‘Help Berbice cricket’, Devers urges
Former national Under-19 and Berbice Inter-county off-spinner Sean Devers is encouraging other former Berbice players to contribute to cricket in his adopted county.
Devers, who represented Demerara at youth level and both Demerara and Berbice in senior cricket, on Sunday last made a donation of a pair of pads and gloves to 14-year-old Berbice Under-15 batsman Chandra Saffie.
Saffie, who lives in Blairmount on the West Bank of Berbice, is a right-handed batsman and has been selected in the 20-man national Under-15 squad preparing for next month Regional tournament in Jamaica.

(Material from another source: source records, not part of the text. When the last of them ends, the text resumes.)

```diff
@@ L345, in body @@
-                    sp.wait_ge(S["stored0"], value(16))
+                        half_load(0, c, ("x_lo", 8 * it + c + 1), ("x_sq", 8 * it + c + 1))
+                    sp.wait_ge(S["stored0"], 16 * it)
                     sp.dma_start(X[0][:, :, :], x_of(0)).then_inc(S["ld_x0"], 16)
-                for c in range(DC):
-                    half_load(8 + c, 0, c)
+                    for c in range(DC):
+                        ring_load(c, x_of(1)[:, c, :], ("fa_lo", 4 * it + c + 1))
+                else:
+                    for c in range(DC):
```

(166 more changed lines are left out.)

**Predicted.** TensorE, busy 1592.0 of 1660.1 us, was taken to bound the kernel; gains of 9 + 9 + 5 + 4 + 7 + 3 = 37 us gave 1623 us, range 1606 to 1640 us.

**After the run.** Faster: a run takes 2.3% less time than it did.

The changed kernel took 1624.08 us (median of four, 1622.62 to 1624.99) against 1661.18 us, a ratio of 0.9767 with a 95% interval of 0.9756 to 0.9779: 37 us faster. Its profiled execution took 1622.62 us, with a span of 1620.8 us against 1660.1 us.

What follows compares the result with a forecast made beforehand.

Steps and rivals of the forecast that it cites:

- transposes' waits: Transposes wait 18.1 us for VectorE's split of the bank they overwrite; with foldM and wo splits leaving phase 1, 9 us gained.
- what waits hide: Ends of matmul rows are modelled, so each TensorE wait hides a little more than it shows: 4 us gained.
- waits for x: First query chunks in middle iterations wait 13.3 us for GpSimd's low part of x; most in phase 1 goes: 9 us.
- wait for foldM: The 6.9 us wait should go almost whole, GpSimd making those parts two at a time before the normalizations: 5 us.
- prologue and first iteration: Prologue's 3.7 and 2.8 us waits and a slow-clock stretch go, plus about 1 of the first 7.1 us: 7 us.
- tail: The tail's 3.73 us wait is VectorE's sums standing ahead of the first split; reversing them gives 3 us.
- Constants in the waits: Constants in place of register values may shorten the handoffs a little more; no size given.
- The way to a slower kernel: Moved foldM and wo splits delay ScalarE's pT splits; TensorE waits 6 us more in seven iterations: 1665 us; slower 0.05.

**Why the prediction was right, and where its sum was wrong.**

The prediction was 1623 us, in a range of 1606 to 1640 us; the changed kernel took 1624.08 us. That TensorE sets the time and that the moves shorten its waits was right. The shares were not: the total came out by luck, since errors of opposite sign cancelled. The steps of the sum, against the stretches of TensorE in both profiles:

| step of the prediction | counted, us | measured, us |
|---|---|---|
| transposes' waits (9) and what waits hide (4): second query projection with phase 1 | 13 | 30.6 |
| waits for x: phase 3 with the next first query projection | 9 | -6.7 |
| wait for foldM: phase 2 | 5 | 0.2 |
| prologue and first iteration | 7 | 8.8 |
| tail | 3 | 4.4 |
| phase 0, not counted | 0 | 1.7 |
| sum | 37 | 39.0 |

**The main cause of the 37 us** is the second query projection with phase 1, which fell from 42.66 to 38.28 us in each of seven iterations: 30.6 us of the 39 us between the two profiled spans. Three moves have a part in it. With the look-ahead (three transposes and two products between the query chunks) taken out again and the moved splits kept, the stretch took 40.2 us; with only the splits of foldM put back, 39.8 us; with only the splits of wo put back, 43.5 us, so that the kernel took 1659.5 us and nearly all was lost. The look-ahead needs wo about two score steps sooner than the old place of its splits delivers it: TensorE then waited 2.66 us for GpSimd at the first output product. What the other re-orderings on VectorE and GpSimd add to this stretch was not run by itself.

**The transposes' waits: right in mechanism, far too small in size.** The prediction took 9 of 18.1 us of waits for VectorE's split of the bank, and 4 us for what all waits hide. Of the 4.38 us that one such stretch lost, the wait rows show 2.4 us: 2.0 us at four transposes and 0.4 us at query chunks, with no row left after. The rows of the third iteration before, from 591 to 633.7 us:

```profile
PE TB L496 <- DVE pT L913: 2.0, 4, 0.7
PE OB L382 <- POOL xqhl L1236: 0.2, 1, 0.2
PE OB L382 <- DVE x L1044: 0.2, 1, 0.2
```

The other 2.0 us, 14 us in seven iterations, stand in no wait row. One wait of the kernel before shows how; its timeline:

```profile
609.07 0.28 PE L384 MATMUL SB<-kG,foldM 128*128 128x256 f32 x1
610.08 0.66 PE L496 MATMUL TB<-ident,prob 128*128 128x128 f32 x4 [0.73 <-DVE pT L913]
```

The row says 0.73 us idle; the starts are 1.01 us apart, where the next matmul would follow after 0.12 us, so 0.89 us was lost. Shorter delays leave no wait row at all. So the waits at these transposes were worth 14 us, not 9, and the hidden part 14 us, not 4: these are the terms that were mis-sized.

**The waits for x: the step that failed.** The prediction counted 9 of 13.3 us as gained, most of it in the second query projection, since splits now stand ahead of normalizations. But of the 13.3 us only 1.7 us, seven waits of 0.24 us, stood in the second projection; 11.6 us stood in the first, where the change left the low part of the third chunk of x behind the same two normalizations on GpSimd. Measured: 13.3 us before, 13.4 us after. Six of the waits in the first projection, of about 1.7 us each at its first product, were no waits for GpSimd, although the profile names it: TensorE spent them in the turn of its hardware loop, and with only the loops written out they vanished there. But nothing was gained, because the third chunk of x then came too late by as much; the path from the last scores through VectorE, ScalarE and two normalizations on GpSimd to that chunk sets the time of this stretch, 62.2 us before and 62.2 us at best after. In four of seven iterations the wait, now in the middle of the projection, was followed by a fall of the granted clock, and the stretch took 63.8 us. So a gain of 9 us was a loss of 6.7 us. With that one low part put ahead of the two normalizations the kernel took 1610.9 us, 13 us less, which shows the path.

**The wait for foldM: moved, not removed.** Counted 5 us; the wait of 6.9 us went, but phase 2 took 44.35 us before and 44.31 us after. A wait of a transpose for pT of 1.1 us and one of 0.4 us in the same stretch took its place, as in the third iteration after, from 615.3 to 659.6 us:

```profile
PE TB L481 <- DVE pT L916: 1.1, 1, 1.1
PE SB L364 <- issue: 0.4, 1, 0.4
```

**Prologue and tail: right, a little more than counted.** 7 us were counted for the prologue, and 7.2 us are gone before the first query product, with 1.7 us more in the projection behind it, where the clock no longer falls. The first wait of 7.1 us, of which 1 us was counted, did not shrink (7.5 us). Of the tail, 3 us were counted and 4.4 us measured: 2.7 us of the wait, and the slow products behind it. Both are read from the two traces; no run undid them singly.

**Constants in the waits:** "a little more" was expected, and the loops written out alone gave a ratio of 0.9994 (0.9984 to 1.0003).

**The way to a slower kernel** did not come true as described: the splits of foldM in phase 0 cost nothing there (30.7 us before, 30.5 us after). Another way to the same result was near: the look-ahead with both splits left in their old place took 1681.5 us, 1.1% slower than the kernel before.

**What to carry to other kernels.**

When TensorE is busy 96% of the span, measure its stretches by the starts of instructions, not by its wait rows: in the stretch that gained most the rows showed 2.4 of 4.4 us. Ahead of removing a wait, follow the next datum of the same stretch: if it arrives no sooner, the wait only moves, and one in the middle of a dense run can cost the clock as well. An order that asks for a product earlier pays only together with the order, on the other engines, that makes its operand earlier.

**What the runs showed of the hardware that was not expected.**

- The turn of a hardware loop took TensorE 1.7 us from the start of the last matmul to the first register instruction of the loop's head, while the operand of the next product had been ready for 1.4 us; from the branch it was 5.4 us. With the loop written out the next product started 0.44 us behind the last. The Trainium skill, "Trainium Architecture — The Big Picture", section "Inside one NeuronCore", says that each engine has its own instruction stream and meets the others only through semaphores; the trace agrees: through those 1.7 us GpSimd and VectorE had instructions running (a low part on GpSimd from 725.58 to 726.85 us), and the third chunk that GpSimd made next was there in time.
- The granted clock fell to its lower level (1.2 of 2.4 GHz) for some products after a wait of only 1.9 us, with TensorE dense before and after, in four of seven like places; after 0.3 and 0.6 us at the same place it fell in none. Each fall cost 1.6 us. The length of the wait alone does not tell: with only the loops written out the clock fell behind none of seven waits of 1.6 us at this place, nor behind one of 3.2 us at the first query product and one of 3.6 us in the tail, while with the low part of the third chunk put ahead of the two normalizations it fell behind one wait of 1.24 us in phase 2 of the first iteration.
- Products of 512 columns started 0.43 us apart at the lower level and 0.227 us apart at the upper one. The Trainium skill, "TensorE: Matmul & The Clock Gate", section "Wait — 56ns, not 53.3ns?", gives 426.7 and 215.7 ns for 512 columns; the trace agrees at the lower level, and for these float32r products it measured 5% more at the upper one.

“I have had the honour to represent Berbice by virtue of playing for Bermine and I wanted to make a contribution to Berbice cricket by donating cricket gear to a young player who had talent and could not afford to buy gear,” said Devers, now an International Radio Cricket Commentator and Sports Journalist.
“I asked the Berbice Under-17 Coach Andre Percival, my former Berbice team mate and Guyana Youth Selector Julian Moore, who I played with at Bermine, to help me find someone. I saw Saffie batting during his top score against Demerara on Sunday and I was told that he fitted my criteria,” Devers highlighted.
Devers, who had a six-wicket haul when Essequibo were dismissed at Hampton Court in 1997 for the lowest total (31) ever made in Senior Inter-County four-day match, said that one of problems affecting Berbice cricket was funding for tournaments.
But with a new board he is seeing an injection of life in cricket in Berbice with many sponsors coming onboard, including former West Indies captain Ramnaresh Sarwan.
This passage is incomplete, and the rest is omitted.